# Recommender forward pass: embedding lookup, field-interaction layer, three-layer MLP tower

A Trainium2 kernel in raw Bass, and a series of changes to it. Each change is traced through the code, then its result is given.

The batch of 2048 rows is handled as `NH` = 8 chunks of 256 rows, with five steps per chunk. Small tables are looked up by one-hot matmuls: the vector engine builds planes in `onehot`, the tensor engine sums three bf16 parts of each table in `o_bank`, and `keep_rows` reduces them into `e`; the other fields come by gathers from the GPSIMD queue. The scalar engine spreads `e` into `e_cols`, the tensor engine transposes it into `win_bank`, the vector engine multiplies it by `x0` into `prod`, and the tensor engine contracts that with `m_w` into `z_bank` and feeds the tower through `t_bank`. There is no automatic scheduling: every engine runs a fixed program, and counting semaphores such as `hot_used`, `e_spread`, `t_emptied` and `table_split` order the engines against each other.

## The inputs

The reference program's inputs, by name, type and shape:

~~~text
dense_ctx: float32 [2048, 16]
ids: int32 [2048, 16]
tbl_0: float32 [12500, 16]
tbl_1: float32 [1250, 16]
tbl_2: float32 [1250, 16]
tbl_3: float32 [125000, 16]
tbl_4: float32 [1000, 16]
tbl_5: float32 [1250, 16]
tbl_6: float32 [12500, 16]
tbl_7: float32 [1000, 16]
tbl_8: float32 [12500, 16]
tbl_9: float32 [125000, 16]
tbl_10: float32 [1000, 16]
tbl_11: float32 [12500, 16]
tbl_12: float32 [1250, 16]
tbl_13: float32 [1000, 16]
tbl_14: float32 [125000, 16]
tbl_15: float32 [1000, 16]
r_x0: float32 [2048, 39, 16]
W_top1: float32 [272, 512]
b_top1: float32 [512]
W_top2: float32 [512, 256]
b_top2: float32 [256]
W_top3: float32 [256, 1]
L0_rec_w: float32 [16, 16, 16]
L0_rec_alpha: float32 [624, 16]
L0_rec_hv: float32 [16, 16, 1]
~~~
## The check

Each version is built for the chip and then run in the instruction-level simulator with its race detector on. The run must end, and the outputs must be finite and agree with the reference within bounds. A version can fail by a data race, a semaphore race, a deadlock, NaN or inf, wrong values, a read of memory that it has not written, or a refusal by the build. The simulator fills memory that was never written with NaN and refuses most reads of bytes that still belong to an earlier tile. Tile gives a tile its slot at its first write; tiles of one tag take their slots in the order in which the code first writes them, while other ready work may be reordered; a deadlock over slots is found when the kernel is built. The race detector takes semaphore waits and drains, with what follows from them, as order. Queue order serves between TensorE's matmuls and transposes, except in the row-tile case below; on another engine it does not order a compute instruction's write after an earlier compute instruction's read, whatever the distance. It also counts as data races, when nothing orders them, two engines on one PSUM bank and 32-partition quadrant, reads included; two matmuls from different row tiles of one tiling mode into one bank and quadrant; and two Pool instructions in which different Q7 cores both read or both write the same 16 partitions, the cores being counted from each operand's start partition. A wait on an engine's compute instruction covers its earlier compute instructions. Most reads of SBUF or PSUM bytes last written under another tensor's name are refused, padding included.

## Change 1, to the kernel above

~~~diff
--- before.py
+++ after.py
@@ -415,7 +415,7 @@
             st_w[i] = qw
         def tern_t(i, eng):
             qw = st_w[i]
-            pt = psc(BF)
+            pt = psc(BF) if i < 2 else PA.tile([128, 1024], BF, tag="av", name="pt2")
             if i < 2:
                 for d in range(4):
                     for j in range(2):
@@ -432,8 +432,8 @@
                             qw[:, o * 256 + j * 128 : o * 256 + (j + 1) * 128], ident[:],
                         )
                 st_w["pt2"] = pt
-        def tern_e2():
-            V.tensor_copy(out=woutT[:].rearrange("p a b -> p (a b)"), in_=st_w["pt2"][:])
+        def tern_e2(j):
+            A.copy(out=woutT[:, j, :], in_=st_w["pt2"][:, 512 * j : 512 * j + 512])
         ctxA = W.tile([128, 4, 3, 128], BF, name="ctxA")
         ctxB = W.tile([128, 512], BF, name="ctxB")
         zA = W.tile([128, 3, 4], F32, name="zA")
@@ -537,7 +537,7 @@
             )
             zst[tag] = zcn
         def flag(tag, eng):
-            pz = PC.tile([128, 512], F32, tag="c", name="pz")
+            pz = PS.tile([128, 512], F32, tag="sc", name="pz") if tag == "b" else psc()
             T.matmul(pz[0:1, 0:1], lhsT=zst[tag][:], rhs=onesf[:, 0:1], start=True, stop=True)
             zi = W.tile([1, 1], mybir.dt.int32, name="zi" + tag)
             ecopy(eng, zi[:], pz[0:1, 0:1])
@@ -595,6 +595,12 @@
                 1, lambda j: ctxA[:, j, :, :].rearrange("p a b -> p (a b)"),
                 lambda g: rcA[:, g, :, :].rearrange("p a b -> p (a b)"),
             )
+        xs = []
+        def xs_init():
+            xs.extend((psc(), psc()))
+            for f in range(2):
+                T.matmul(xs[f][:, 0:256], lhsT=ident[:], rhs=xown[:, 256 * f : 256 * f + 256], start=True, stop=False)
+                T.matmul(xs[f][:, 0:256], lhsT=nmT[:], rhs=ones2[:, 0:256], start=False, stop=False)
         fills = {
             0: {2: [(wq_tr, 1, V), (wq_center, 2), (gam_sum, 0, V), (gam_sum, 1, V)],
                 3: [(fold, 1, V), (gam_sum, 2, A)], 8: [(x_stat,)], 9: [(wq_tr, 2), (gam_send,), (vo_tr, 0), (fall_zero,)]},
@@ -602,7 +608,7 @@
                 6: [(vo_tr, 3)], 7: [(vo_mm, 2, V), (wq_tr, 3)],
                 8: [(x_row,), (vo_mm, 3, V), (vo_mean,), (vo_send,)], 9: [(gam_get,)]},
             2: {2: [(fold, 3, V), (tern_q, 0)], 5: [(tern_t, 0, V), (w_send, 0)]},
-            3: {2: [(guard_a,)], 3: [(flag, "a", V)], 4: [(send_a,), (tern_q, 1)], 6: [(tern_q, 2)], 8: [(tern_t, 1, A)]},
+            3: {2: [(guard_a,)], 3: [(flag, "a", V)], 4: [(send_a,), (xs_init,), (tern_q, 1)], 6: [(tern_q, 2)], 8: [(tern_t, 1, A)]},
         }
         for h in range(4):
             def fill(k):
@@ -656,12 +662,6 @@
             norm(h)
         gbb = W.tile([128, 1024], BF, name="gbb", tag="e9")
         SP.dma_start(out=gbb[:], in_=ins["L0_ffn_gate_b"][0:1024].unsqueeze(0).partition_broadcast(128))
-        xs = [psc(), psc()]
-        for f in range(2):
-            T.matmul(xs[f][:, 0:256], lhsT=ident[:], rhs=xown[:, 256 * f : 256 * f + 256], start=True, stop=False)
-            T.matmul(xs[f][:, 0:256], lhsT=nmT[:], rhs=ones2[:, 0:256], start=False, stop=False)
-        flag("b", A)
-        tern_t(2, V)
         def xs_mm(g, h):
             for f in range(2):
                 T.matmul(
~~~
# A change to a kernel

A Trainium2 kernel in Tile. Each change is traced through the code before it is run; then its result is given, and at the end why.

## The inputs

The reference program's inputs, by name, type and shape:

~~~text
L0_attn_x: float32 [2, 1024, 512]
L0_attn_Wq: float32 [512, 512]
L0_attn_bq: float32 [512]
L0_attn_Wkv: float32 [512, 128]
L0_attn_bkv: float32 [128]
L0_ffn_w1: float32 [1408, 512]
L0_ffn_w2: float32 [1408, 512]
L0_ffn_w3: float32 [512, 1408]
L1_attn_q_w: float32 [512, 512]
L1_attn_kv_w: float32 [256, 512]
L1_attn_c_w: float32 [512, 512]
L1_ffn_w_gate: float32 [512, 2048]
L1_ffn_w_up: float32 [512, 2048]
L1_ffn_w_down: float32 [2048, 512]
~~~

######

| Task |
Copy exactly the lines of the listing above, beginning at the line with "L0_ffn_w2: float32 [1408, 512]" and ending at its final line; write out nothing else.

| Written solution |
L0_ffn_w2: float32 [1408, 512]
L0_ffn_w3: float32 [512, 1408]
L1_attn_q_w: float32 [512, 512]
L1_attn_kv_w: float32 [256, 512]
L1_attn_c_w: float32 [512, 512]
L1_ffn_w_gate: float32 [512, 2048]
L1_ffn_w_up: float32 [512, 2048]
L1_ffn_w_down: float32 [2048, 512]
~~~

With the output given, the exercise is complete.